Some environmentalists and consumers feel that insufficient attempt has been made to realize the risks in the application of the transgenic crops, including their probable long-term adverse impacts. Some environmental and consumer-advocate organizations have demanded abandonment of genetic engineering development and research.

Many individuals, when faced with confusing and conflicting statements about the consequences of genetic engineering technology on our food supply and environment, experience a "dread fear" which inspires great concern. This fear can be produced by only a negligible amount of information or, in several cases, propaganda. With people thus worried for their health and well-being of our terrestrial ecology, the issues connected to their concerns have to be addressed.
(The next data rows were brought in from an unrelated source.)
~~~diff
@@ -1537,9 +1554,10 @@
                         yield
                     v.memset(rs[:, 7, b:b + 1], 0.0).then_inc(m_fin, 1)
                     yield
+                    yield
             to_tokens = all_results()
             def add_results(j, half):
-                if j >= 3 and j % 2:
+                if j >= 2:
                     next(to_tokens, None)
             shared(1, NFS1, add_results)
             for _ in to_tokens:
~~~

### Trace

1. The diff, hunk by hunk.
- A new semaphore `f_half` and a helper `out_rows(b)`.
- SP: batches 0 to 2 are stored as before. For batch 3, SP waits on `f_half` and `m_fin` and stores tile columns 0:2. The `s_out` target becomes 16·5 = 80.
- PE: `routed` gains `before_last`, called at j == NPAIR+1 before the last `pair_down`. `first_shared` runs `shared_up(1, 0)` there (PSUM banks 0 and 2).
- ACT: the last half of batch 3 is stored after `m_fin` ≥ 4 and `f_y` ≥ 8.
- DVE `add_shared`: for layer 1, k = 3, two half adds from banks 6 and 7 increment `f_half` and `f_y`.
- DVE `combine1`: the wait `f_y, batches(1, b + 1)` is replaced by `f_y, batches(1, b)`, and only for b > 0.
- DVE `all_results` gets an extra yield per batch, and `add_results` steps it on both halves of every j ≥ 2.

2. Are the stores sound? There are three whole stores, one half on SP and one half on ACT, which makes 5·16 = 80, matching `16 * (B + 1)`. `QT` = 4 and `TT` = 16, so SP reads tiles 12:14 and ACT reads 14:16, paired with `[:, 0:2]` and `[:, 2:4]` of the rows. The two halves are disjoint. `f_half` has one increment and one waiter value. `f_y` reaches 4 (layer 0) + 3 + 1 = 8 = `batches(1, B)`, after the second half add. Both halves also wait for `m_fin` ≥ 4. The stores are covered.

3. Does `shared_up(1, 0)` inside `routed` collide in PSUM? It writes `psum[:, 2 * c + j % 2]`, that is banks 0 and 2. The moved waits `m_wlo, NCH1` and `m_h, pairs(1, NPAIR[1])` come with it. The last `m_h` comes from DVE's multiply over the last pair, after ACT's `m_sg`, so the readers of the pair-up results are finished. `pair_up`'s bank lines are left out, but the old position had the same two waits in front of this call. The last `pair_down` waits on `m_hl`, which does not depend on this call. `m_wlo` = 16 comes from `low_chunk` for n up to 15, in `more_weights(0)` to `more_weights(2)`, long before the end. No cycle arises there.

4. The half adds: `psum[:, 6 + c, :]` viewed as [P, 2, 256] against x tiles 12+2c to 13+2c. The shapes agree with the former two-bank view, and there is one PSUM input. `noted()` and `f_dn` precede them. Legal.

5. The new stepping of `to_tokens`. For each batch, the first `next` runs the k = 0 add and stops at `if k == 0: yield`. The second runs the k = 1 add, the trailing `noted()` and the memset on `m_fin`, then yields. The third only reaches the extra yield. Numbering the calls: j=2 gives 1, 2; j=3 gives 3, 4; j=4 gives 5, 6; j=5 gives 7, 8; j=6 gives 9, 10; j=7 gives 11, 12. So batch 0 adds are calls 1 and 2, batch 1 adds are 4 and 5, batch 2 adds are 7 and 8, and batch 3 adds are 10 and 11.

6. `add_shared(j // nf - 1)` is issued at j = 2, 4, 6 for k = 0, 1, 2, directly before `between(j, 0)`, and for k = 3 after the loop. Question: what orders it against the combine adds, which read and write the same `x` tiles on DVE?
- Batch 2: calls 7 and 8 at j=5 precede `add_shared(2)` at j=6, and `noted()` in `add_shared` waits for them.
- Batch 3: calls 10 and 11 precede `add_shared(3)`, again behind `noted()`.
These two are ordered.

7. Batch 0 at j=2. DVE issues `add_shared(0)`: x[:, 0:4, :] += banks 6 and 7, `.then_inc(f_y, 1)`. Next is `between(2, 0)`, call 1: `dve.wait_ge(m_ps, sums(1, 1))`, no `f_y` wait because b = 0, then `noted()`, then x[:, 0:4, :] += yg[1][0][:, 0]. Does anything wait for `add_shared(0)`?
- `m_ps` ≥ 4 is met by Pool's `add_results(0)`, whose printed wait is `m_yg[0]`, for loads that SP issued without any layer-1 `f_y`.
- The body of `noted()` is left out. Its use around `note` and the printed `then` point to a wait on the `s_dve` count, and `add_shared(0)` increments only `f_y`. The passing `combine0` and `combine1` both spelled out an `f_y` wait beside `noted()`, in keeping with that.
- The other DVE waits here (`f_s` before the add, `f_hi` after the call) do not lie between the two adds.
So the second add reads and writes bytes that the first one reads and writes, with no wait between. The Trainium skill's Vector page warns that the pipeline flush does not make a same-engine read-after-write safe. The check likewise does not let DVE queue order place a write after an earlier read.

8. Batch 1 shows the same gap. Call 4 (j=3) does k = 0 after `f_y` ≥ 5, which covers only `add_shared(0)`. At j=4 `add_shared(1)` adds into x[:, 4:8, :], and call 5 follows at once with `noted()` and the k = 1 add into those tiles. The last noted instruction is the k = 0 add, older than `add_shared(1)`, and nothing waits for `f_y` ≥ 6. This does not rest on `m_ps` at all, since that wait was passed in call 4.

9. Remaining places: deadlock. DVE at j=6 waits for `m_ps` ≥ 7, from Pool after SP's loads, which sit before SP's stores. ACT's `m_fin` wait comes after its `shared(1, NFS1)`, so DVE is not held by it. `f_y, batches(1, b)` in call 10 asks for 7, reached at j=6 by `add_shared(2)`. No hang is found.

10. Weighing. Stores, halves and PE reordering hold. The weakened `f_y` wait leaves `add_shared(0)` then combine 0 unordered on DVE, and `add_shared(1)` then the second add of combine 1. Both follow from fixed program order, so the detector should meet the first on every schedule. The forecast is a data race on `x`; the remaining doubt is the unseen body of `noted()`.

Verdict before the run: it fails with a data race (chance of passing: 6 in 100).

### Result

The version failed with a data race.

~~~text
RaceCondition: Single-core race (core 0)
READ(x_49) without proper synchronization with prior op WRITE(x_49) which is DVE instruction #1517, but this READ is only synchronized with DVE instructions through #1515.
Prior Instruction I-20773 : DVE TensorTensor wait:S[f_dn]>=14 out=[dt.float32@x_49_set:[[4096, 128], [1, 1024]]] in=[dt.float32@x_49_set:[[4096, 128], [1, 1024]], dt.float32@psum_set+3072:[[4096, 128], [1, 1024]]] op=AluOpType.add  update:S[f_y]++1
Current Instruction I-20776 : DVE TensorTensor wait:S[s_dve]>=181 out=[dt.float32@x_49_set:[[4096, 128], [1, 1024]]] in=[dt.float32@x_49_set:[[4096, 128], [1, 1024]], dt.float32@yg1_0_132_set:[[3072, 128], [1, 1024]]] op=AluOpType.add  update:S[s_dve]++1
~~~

People with food allergies contain an abnormal immune reaction as these are exposed to particular proteins in food called allergens. Approximately 2 percent of people through all age groups contain a food allergy. Most foods do not create any allergy in most of the people. Food-allergic people generally react only to a few or one allergen in one or two particular foods. A main safety concern increased regarding genetic engineering is the risk of introducing toxins and allergens into otherwise protected foods. The FDA checks to make sure that the ranks of naturally creating allergens in foods produced from transgenic organisms have not drastically increased above the natural level found in traditional foods. Transgenic technology is also being applied to remove allergens from the peanuts, one of the most serious reasons of food allergy.
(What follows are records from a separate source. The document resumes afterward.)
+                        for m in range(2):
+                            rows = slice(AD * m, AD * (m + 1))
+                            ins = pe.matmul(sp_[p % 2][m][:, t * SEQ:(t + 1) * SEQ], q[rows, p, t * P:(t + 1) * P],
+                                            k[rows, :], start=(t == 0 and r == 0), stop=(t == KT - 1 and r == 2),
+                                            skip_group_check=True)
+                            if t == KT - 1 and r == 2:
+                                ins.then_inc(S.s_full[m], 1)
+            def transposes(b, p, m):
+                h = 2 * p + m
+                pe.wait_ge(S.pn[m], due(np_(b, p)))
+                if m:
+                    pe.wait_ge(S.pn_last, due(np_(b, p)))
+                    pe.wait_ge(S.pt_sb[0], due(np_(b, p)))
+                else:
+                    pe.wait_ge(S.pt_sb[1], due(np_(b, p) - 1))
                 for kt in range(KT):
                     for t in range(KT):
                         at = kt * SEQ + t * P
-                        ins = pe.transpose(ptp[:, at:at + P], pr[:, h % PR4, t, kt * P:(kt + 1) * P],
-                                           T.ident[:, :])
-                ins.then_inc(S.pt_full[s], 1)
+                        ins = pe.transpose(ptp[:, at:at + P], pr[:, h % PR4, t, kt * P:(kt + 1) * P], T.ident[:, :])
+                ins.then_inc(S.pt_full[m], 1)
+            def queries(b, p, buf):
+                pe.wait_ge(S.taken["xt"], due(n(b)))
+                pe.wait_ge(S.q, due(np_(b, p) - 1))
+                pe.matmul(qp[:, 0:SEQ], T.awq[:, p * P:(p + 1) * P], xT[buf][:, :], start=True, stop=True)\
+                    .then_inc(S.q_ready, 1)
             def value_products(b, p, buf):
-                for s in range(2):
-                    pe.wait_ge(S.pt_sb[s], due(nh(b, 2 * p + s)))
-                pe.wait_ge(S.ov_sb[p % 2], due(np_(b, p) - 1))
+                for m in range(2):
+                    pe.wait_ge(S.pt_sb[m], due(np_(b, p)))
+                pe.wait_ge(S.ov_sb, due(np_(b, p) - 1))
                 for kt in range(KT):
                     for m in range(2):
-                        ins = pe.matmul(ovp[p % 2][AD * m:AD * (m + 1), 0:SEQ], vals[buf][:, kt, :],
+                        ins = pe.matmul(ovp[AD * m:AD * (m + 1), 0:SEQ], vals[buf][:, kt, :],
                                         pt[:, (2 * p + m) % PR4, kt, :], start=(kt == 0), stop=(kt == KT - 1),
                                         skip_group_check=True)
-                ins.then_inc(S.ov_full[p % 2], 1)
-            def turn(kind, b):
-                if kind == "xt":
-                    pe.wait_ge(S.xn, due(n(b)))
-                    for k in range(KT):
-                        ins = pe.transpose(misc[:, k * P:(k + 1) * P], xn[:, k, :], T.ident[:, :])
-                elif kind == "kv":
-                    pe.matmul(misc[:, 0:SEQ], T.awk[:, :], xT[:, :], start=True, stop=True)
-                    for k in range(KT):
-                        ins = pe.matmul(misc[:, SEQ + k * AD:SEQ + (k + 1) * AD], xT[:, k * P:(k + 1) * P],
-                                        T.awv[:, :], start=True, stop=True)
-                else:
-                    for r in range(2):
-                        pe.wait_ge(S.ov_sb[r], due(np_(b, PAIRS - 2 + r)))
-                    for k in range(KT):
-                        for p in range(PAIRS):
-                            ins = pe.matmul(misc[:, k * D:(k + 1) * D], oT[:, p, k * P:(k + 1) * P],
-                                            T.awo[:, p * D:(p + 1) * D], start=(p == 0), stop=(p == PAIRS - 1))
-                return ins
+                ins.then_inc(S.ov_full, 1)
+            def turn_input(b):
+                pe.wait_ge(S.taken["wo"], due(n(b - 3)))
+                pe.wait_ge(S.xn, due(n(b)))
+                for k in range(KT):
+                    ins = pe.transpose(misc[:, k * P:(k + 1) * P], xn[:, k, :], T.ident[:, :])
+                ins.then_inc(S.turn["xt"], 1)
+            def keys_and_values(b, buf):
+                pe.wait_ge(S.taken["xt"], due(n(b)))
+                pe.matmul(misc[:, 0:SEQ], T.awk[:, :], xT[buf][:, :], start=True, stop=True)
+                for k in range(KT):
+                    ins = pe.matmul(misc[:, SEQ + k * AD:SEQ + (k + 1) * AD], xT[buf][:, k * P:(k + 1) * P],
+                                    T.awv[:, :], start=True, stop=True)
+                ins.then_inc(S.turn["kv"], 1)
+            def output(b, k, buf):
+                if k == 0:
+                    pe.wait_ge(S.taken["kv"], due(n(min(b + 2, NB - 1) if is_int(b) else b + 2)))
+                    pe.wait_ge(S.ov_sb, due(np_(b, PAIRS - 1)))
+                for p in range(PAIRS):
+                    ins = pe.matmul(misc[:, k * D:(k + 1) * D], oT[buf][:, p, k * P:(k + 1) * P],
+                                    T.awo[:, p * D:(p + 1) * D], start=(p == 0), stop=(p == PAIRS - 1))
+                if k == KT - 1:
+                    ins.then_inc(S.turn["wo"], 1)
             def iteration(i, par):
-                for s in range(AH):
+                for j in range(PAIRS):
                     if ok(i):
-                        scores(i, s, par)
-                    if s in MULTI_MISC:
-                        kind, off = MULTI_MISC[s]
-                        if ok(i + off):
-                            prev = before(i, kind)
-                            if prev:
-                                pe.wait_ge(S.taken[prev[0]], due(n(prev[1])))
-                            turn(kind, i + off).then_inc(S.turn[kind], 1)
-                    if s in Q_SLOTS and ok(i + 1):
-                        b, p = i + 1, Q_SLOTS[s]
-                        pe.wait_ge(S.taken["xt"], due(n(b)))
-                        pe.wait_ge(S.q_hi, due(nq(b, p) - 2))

Antibiotic resistance genes are applied to recognize and trace a trait of concern that has been initiated into plant cells. This method makes sure that a gene relocate throughout the course of genetic adjustment was successful. Apply of these indicators has raised anxieties that latest antibiotic resistant strains of the bacteria will emerge. The increase of diseases which are resistant to treatment through ordinary antibiotics is an important medical concern of several opponents of genetic engineering. The possible risk of relocate from plants to the bacteria is significantly less than the danger of normal relocate between us, or between bacteria and the bacteria that occur in nature within our alimentary tracts. On the other hand, to be on the protected side, FDA has recommended food developers to stay away from using indicator genes that instruct resistance to clinically significant antibiotics.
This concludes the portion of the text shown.